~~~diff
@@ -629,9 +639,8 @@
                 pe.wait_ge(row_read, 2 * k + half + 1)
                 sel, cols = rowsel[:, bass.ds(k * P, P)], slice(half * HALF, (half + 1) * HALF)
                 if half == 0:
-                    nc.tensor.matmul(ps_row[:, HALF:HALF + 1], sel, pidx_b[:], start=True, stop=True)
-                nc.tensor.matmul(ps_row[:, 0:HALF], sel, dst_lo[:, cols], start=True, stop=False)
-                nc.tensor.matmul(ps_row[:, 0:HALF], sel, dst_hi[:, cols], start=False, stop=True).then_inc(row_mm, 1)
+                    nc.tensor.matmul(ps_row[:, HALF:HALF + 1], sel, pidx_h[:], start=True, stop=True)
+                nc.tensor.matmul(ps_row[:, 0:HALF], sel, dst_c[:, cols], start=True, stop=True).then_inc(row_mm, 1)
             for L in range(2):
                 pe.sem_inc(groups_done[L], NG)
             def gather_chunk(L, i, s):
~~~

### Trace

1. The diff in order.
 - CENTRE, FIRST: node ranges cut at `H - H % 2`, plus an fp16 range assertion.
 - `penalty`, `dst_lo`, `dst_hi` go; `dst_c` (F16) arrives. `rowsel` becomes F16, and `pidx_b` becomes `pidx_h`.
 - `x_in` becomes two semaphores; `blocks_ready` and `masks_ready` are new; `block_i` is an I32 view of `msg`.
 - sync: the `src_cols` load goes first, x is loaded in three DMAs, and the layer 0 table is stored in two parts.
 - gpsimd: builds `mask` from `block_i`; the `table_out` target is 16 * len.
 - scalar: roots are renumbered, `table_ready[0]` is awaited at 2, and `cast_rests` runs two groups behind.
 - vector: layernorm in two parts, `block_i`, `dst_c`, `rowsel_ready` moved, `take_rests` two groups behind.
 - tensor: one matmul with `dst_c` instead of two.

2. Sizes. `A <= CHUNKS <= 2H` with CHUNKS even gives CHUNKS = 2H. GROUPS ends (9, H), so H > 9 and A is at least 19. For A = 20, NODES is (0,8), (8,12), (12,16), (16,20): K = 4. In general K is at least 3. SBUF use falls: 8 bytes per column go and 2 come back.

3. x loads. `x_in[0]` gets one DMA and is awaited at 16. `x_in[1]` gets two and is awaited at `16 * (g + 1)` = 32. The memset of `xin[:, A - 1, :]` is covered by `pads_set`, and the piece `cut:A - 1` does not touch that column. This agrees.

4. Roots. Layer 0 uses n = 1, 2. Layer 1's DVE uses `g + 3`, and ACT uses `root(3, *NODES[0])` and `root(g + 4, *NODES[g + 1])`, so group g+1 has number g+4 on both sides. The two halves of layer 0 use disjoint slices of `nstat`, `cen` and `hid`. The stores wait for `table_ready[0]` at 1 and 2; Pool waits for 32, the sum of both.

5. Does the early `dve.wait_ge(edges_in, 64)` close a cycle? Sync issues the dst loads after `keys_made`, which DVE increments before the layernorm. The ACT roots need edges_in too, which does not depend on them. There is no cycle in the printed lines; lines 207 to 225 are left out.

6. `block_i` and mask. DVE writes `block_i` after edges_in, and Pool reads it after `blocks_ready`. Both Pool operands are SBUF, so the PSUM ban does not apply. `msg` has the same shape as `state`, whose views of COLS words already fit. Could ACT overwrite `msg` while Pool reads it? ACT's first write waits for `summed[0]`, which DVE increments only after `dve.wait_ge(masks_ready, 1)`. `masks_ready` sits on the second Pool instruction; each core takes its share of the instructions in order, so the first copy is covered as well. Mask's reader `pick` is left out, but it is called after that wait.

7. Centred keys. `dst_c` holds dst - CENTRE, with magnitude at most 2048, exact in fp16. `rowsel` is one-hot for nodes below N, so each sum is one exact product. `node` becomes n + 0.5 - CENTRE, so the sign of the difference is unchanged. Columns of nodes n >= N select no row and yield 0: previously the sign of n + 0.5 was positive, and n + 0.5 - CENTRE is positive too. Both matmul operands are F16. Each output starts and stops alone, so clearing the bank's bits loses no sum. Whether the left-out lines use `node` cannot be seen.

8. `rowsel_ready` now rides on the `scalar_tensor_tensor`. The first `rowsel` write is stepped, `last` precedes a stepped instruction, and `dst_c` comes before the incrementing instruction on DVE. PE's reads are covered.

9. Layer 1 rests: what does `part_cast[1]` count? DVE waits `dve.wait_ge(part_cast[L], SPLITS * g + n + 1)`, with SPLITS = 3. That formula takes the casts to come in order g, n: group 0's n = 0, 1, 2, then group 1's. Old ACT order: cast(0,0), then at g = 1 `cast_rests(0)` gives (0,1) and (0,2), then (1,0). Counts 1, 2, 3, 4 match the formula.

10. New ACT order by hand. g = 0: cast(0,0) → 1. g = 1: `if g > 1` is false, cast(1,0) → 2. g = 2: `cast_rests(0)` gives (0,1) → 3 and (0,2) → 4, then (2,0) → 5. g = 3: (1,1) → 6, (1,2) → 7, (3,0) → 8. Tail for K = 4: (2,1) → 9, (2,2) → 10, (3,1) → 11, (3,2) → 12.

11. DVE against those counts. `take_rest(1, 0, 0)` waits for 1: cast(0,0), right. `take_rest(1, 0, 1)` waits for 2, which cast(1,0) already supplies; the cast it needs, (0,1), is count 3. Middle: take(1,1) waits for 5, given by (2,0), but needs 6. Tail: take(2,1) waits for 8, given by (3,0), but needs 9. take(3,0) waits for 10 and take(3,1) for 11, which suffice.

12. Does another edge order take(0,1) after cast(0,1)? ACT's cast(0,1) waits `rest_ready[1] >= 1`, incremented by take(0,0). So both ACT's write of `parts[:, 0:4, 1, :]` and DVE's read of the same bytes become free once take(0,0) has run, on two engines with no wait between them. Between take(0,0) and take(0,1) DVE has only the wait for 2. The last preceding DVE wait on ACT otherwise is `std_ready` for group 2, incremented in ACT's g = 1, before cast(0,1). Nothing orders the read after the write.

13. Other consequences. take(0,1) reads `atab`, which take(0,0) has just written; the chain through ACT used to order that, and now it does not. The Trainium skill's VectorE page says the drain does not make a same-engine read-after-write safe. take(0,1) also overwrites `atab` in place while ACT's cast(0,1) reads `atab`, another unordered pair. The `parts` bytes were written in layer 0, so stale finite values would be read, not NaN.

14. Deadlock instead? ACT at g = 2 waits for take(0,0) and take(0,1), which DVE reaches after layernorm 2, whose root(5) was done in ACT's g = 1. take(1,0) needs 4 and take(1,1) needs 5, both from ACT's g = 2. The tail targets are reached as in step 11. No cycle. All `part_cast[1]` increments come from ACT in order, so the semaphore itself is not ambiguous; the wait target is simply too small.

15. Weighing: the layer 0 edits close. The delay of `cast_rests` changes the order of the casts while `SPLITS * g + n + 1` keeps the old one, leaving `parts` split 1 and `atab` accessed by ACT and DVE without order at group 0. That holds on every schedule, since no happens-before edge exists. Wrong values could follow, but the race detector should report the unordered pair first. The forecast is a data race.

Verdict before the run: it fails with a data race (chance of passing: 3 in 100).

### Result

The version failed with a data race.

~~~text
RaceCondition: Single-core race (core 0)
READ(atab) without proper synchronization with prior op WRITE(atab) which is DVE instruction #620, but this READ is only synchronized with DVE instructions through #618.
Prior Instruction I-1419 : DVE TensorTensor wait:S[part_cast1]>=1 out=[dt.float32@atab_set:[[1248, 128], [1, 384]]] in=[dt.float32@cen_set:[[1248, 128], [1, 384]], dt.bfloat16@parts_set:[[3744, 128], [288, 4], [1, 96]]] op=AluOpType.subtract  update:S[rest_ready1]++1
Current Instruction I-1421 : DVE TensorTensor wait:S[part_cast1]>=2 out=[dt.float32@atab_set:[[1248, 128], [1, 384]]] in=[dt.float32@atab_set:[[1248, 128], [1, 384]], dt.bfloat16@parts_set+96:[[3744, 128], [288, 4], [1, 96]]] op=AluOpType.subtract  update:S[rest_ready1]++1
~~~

HOW TO COMPLETE THIS TASK:
Wherever the string "subtract" is found in the entries, copy the line it sits in.

REPLY:
Prior Instruction I-1419 : DVE TensorTensor wait:S[part_cast1]>=1 out=[dt.float32@atab_set:[[1248, 128], [1, 384]]] in=[dt.float32@cen_set:[[1248, 128], [1, 384]], dt.bfloat16@parts_set:[[3744, 128], [288, 4], [1, 96]]] op=AluOpType.subtract  update:S[rest_ready1]++1
Current Instruction I-1421 : DVE TensorTensor wait:S[part_cast1]>=2 out=[dt.float32@atab_set:[[1248, 128], [1, 384]]] in=[dt.float32@atab_set:[[1248, 128], [1, 384]], dt.bfloat16@parts_set+96:[[3744, 128], [288, 4], [1, 96]]] op=AluOpType.subtract  update:S[rest_ready1]++1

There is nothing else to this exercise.